→ Description of the task
Wherever the word "counted" shows up in the data, report the line it sits in.
===== Supplied material =====
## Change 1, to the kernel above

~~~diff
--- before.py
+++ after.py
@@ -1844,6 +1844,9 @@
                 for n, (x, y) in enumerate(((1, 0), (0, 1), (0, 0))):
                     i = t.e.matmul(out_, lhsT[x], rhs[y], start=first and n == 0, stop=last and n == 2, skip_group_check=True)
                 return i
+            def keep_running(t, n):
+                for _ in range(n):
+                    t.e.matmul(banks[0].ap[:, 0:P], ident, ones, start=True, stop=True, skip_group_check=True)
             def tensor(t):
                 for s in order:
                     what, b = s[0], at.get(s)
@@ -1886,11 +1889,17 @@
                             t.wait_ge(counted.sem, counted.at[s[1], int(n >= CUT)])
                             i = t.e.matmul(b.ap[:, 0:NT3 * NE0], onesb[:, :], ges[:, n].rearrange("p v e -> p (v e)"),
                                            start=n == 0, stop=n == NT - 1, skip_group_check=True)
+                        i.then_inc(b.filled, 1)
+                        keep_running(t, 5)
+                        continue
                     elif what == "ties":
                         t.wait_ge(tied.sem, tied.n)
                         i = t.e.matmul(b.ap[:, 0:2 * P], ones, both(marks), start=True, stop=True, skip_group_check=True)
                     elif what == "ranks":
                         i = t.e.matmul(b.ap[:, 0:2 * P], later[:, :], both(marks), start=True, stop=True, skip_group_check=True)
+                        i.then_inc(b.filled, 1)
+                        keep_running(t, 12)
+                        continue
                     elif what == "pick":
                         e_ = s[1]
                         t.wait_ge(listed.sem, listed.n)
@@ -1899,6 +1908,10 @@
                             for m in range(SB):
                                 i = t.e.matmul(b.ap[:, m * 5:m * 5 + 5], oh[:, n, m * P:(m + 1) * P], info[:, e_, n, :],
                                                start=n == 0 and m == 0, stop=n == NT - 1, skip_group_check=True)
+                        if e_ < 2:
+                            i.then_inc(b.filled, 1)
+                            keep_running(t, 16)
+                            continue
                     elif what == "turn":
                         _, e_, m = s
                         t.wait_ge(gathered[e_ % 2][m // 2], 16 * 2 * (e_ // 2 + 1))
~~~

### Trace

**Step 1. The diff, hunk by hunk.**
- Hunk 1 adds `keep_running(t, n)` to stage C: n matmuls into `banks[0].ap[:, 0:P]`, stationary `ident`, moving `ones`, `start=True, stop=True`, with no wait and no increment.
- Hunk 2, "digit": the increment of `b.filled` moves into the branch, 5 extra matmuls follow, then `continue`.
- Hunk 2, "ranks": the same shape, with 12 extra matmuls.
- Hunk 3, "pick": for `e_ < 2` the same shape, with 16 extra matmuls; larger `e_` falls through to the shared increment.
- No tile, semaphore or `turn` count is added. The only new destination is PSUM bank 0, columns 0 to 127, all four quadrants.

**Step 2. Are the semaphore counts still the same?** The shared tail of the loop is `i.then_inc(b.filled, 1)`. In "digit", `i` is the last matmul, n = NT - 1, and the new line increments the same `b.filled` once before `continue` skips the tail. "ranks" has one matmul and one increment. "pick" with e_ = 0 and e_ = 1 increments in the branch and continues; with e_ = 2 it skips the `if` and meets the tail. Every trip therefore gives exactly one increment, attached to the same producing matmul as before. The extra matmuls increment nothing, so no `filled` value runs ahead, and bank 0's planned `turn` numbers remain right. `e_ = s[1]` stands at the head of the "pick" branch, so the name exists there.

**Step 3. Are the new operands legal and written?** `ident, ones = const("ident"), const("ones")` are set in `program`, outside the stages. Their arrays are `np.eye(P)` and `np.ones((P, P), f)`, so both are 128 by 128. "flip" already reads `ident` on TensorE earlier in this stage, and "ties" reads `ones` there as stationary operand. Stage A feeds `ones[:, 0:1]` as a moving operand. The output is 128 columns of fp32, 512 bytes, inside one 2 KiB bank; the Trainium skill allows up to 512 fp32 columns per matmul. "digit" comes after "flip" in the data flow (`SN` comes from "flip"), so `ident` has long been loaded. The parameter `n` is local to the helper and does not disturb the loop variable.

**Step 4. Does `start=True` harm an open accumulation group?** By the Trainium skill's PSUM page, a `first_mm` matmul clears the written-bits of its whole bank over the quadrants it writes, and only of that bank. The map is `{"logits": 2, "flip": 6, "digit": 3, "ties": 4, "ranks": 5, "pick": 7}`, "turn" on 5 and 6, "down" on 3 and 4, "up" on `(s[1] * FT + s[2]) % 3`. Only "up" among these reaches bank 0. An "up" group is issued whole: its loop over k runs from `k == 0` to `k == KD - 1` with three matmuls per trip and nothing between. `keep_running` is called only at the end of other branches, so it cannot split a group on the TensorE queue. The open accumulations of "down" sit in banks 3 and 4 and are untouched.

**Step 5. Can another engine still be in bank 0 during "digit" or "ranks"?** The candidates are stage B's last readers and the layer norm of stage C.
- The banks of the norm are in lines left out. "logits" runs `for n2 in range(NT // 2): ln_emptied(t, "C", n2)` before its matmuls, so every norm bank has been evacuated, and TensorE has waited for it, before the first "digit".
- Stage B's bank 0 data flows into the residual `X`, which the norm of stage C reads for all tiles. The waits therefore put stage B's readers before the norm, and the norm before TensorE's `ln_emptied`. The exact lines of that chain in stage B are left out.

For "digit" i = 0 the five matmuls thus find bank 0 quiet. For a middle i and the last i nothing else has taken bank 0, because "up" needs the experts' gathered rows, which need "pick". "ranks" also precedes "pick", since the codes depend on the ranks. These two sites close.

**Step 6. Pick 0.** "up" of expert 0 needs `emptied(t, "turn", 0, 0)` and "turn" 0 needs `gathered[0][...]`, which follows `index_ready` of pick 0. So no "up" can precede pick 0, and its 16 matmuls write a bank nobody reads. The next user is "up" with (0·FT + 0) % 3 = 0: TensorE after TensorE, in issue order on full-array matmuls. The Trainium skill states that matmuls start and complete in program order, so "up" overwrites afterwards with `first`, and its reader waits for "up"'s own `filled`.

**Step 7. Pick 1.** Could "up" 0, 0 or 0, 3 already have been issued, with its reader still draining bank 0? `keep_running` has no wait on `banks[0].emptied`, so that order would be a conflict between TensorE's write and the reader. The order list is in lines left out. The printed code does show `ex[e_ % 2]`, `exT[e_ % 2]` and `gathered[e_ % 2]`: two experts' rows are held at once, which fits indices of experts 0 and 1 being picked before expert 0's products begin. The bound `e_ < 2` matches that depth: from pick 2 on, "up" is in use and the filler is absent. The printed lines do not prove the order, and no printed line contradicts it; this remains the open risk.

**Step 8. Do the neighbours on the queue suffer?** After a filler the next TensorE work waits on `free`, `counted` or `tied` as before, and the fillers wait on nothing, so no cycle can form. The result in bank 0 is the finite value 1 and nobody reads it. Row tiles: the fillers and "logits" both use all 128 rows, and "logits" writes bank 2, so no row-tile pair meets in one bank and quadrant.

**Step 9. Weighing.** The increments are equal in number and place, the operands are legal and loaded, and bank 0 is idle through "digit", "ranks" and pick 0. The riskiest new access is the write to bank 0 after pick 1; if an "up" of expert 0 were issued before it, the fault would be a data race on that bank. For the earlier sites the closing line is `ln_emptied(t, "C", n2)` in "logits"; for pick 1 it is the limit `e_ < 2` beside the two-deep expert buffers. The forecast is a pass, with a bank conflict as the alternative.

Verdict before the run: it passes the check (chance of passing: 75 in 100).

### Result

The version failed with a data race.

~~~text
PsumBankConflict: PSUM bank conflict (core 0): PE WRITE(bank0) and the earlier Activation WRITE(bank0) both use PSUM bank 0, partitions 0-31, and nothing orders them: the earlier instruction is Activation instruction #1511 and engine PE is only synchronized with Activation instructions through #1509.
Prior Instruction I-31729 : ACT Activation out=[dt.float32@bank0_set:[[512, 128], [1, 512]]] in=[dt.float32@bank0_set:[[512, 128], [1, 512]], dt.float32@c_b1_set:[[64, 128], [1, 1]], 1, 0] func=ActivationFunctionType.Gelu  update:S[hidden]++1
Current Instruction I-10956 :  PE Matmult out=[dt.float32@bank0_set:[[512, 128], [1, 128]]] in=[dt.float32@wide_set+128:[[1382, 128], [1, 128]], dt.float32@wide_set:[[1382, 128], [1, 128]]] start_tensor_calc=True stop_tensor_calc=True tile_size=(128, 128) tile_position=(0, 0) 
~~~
=====
→ Task solution
                             t.wait_ge(counted.sem, counted.at[s[1], int(n >= CUT)])
**Step 8. Do the neighbours on the queue suffer?** After a filler the next TensorE work waits on `free`, `counted` or `tied` as before, and the fillers wait on nothing, so no cycle can form. The result in bank 0 is the finite value 1 and nobody reads it. Row tiles: the fillers and "logits" both use all 128 rows, and "logits" writes bank 2, so no row-tile pair meets in one bank and quadrant.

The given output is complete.